Clare scowled at the woman and put her arm around Andrew and stroked his face as the ship lurched and began its short journey across Hudson Bay.
Being in the steamship brought back
memories of her passage across the Atlantic and the depth of illness she suffered. Yet was there ever a day on her trip as difficult as this one was with Andrew? She felt incapable of placating his hysteria and could only hope the trip would end soon. As it turned out, Blackwell’s Island was the last stop on an elongated loop the steamship was navigating, and by the time they arrived at the boat landing, Andrew’s nerves had completely frayed. Fortunately, there was a doctor aboard, who tended to him during the last stretch of the trip.
Finally, the boat drifted into the landing and the nightmare drew near its conclusion as the rope tethered them to shore. The doctor received permission to leave before anyone else, and they bore Andrew away from the dock, each to one side of him, as he dragged along. Clare was already dreading the return trip to Manhattan.
For Clare, the day was overwhelming. Today’s news about her brother. The anxiety regarding Maggie’s state of mind. And now having to deal with Andrew’s condition. What more could she bear?
As it turned out, the doctor was also en route to the asylum and generously offered to share his carriage, an offer they promptly accepted.
Now, away from the water’s edge, Andrew’s recovery was swift, although he remained mired in embarrassment. The doctor, who was an Englishman as well, tried to downplay Andrew’s reaction by suggesting hydrophobia, as he described it, was a common malady.

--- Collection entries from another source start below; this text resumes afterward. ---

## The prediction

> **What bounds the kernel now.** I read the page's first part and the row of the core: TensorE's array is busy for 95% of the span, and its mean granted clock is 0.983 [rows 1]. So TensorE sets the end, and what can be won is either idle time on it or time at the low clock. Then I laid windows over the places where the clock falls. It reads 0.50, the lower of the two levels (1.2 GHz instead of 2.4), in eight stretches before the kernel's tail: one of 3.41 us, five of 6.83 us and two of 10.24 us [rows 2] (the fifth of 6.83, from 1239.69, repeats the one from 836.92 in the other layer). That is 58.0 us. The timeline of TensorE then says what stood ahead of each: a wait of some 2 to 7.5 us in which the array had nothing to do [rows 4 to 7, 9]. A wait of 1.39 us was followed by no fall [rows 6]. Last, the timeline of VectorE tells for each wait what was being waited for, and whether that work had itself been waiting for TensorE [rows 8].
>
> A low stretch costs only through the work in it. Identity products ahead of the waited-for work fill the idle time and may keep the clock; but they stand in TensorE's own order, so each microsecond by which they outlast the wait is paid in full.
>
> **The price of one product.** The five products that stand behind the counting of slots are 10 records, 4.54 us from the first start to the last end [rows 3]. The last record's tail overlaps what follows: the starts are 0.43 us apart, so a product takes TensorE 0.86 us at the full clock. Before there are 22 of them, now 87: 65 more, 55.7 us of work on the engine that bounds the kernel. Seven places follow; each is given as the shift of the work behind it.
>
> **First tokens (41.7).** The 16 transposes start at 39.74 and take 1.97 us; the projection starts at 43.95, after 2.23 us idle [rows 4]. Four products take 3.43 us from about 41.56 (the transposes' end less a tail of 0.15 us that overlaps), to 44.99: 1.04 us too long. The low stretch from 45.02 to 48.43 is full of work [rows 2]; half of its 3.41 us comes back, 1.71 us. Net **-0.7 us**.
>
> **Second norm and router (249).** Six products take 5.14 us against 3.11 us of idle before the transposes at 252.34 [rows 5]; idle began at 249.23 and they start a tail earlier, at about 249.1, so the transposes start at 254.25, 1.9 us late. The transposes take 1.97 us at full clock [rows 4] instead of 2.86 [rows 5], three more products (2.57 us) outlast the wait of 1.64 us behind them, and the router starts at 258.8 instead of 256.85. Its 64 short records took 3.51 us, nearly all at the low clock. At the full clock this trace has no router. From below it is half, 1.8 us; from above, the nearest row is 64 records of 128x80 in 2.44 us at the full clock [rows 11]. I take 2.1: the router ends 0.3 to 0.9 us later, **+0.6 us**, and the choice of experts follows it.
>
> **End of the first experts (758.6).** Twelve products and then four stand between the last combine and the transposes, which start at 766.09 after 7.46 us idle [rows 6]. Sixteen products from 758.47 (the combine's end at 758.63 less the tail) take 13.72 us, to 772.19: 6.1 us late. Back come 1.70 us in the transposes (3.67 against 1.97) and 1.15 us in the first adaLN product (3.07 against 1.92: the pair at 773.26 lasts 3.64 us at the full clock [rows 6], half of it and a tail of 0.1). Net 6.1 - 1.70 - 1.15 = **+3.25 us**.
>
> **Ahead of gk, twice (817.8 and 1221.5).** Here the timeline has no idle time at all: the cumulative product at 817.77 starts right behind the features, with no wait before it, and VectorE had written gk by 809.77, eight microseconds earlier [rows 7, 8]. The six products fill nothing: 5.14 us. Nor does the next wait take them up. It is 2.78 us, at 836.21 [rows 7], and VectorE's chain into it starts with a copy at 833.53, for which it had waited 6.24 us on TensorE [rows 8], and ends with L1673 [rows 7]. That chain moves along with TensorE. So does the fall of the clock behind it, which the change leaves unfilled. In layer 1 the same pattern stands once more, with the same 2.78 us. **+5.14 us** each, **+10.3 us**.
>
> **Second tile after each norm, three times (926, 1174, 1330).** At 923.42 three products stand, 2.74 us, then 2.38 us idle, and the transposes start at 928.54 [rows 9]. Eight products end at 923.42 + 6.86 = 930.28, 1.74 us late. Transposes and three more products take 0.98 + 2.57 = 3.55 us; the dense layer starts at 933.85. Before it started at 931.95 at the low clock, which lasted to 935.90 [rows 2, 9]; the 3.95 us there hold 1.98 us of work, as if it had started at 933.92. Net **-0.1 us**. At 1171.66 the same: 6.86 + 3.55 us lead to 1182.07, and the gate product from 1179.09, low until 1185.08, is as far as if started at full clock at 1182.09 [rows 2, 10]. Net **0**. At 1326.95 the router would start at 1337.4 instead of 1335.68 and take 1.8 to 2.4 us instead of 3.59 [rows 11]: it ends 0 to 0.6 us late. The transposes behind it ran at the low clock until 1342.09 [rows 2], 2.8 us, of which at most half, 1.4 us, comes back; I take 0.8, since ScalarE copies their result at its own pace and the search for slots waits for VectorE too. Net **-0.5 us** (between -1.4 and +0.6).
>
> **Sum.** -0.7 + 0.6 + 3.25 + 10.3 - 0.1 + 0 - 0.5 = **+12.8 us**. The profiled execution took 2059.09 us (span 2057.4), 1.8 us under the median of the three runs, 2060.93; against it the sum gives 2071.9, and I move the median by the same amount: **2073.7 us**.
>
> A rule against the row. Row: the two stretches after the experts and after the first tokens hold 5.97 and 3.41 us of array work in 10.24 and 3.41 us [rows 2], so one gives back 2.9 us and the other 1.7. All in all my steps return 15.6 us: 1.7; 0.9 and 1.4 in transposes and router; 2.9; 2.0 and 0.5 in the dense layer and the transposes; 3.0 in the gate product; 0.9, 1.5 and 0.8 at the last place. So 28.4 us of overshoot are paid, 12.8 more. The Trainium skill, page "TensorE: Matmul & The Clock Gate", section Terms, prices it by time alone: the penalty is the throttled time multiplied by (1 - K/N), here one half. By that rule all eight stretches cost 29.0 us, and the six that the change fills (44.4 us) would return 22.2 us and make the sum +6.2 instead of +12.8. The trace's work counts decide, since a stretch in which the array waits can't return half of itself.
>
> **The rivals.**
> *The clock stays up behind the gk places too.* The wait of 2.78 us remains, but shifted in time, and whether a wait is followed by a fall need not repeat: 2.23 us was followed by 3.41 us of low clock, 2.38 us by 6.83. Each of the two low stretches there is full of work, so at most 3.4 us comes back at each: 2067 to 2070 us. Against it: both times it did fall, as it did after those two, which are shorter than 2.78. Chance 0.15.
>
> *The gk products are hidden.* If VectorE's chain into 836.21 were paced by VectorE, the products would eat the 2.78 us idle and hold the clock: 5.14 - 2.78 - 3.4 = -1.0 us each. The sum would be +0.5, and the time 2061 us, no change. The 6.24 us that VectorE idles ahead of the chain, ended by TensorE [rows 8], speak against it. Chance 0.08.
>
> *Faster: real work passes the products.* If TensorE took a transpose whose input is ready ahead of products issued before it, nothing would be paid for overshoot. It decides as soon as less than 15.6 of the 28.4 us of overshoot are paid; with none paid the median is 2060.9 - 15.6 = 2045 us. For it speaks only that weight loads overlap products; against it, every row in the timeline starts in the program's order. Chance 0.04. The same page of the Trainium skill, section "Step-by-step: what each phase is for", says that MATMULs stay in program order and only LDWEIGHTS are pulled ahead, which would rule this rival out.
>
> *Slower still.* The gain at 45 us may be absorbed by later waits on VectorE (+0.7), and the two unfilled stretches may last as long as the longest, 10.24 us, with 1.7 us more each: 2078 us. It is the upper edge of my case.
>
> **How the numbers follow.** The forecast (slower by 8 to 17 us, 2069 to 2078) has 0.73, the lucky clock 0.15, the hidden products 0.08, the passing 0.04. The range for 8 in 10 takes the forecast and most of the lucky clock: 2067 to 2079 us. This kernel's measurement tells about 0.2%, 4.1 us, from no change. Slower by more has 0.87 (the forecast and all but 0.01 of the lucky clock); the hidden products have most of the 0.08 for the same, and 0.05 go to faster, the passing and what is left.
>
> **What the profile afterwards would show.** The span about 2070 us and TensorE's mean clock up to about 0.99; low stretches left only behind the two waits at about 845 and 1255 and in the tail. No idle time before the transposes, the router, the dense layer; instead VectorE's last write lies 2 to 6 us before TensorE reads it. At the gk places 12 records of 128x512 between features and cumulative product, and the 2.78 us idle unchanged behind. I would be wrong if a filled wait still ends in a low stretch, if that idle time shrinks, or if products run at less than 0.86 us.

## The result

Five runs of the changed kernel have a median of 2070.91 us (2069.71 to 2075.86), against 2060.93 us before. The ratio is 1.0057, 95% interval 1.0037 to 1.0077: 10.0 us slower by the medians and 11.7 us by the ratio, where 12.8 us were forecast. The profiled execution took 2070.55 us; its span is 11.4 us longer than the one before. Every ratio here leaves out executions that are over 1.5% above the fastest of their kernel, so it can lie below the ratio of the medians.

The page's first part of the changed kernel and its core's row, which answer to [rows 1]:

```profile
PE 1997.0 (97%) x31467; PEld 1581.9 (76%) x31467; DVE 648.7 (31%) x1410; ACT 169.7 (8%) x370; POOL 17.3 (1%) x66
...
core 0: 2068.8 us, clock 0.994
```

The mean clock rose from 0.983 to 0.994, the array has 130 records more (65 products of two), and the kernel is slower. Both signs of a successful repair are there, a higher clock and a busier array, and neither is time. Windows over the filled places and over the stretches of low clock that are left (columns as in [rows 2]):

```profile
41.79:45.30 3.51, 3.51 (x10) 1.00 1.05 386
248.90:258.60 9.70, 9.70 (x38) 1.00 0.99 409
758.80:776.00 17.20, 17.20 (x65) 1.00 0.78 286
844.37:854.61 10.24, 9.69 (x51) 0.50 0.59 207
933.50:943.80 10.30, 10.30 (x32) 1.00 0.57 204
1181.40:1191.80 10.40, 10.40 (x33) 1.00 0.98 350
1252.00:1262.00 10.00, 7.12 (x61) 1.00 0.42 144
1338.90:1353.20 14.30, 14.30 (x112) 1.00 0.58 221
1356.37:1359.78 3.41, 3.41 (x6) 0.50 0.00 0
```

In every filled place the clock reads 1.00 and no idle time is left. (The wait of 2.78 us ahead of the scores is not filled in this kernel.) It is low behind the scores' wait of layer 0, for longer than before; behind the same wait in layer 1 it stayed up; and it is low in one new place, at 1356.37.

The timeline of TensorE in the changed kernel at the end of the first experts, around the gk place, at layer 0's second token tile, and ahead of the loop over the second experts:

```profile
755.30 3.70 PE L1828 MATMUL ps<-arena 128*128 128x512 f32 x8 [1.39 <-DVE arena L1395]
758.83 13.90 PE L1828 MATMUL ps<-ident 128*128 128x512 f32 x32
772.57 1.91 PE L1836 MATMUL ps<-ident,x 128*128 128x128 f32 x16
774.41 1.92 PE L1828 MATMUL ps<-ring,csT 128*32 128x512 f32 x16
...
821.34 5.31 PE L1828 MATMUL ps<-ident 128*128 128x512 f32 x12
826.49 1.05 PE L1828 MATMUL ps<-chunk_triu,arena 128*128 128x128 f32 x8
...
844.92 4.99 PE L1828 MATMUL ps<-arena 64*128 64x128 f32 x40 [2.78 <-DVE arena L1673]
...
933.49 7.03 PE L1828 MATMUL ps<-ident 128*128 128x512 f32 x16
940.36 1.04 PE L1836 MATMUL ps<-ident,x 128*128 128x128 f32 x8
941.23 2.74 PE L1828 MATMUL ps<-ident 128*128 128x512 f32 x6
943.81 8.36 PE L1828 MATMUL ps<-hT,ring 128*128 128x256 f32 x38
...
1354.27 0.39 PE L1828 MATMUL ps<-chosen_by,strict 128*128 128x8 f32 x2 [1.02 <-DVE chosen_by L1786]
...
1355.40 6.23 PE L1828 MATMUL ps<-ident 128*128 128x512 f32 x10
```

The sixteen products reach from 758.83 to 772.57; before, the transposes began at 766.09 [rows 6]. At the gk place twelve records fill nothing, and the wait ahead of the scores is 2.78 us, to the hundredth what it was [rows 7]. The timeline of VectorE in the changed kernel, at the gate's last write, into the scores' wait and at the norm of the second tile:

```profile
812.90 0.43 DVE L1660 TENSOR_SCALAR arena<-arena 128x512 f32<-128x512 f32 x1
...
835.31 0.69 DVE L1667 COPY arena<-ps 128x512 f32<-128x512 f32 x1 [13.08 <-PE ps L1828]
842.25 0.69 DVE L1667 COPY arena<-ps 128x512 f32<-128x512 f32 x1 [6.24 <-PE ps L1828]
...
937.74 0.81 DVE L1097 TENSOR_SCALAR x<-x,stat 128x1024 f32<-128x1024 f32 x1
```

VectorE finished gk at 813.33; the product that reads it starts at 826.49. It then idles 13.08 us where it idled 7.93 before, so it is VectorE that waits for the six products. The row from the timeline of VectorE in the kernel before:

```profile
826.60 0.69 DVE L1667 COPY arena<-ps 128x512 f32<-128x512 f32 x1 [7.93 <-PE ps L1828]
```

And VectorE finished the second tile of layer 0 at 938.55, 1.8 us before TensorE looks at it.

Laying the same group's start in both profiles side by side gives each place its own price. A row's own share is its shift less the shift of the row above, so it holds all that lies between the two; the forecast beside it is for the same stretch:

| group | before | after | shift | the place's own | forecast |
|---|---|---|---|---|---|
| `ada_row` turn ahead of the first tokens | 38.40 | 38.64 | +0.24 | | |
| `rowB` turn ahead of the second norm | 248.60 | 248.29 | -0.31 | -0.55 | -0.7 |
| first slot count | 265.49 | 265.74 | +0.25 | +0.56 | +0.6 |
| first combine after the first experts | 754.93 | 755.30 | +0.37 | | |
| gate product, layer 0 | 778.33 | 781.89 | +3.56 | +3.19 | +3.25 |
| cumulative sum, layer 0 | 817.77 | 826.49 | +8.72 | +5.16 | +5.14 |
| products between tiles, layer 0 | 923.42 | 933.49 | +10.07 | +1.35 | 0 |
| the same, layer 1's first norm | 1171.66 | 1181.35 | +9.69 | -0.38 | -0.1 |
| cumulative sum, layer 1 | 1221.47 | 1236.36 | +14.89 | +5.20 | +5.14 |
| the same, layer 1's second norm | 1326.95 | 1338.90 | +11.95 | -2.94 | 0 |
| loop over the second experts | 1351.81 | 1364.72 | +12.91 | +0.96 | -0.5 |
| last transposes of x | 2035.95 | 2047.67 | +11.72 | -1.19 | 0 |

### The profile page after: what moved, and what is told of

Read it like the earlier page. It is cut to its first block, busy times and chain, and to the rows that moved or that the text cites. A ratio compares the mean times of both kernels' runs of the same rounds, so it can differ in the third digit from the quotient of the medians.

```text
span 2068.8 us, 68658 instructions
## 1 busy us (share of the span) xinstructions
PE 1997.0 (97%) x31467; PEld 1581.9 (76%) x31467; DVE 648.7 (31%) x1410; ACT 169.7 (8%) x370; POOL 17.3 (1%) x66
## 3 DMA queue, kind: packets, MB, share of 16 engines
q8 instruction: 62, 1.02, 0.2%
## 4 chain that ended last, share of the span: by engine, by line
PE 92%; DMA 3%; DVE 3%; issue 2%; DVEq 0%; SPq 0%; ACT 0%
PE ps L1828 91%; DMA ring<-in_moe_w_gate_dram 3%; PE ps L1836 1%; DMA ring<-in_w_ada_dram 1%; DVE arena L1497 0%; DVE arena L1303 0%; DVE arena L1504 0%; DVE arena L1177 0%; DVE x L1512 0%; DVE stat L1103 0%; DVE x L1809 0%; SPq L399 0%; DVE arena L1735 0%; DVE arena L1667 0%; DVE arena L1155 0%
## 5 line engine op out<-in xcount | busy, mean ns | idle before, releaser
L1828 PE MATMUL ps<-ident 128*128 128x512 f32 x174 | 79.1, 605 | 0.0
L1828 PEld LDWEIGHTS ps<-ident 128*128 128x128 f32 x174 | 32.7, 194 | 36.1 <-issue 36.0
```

“There’s only one proven way to overcome it, I’m afraid. The simple act of bravery you performed today. That’s what’s needed. It’s a fear to be faced.”

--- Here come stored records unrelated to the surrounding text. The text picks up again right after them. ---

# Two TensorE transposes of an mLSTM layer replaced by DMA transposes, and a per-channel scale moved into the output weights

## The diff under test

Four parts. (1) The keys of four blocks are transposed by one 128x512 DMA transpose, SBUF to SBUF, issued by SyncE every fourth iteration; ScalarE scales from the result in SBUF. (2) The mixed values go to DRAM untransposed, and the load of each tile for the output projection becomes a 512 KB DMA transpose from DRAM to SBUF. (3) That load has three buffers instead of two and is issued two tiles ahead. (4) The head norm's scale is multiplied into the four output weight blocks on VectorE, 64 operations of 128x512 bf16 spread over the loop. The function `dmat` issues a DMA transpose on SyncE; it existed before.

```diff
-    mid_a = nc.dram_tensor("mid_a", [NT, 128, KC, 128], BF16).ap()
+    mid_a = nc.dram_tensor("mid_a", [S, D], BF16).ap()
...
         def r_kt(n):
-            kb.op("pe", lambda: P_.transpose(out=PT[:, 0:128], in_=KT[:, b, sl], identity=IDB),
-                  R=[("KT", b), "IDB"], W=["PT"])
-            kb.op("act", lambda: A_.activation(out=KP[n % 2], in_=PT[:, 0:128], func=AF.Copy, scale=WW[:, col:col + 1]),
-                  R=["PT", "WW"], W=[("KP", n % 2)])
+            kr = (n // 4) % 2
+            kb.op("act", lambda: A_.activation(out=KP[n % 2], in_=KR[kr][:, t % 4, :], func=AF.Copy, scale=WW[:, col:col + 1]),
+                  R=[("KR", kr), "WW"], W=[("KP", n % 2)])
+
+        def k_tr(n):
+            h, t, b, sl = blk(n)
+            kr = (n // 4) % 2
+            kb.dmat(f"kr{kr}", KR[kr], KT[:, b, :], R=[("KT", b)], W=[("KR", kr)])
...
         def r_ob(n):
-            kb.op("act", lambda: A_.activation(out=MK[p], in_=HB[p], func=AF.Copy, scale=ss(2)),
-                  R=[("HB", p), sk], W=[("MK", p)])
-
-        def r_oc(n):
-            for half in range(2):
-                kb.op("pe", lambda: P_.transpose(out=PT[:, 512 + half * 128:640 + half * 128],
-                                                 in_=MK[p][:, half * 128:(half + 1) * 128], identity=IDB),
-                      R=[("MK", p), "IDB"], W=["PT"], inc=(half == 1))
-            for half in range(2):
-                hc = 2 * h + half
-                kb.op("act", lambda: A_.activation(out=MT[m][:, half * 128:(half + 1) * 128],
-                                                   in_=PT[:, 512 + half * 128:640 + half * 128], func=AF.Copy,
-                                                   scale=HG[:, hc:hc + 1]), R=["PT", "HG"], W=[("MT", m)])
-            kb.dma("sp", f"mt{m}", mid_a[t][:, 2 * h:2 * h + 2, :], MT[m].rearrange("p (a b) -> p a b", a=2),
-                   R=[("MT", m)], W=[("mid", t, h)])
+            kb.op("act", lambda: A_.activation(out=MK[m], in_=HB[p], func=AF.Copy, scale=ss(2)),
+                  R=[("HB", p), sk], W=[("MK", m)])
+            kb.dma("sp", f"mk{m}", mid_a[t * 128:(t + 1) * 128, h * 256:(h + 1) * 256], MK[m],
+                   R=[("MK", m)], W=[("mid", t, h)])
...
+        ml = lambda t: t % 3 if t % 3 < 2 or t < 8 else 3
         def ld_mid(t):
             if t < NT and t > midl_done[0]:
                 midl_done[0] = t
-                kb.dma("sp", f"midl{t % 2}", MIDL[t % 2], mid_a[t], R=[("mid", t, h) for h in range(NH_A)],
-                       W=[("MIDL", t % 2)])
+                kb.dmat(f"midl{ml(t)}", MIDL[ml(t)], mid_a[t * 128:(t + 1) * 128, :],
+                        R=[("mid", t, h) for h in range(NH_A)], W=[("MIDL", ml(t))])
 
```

“I wouldn’t use the word brave in describing what just happened,” Andrew said. “Hopefully, Doctor, you don’t have plans to commit me.”
The doctor smiled as if in courtesy but became somber. “You’ve never been to Blackwell’s asylum, have you?”

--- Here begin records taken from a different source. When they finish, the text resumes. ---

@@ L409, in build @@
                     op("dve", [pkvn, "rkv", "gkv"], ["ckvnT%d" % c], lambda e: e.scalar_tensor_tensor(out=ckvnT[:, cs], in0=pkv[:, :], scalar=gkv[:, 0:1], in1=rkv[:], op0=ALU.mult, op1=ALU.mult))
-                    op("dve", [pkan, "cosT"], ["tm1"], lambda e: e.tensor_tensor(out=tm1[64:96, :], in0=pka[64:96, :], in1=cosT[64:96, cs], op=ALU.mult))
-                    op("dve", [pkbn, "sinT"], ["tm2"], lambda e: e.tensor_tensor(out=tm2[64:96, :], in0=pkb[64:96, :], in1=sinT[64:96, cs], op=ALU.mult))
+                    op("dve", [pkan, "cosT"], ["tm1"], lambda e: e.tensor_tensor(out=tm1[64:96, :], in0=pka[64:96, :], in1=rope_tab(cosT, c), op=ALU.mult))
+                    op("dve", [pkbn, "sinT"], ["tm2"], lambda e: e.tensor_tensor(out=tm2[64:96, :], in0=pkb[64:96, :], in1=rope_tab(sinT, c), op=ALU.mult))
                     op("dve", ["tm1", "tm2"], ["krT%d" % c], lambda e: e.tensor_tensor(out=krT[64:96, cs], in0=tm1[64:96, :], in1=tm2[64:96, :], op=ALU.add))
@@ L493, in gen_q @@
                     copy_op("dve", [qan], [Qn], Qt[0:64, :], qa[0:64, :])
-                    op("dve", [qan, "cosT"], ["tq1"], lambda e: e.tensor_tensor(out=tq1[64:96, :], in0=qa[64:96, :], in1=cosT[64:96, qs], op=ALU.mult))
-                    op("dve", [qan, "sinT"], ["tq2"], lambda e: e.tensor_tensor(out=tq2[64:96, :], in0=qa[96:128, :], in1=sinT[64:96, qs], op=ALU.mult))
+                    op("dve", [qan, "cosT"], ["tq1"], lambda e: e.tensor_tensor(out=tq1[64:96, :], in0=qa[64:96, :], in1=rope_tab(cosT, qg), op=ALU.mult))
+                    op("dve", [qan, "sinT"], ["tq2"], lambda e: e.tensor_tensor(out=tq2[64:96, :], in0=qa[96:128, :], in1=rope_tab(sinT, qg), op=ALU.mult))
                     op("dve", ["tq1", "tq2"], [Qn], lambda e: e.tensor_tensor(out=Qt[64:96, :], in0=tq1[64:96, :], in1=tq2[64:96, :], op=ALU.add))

They shook their heads, and glancing out the windows of the black cab, Clare could see the vast, gray walls of the buildings approaching.
“It is a despicable place, if I’m being honest. Devoid of all humanity. As physicians we do our best to treat our patients with care. But we’re mostly overrun. I apologize for my lack of manners. You are here in the capacity of reporters? Isn’t that what you told me?”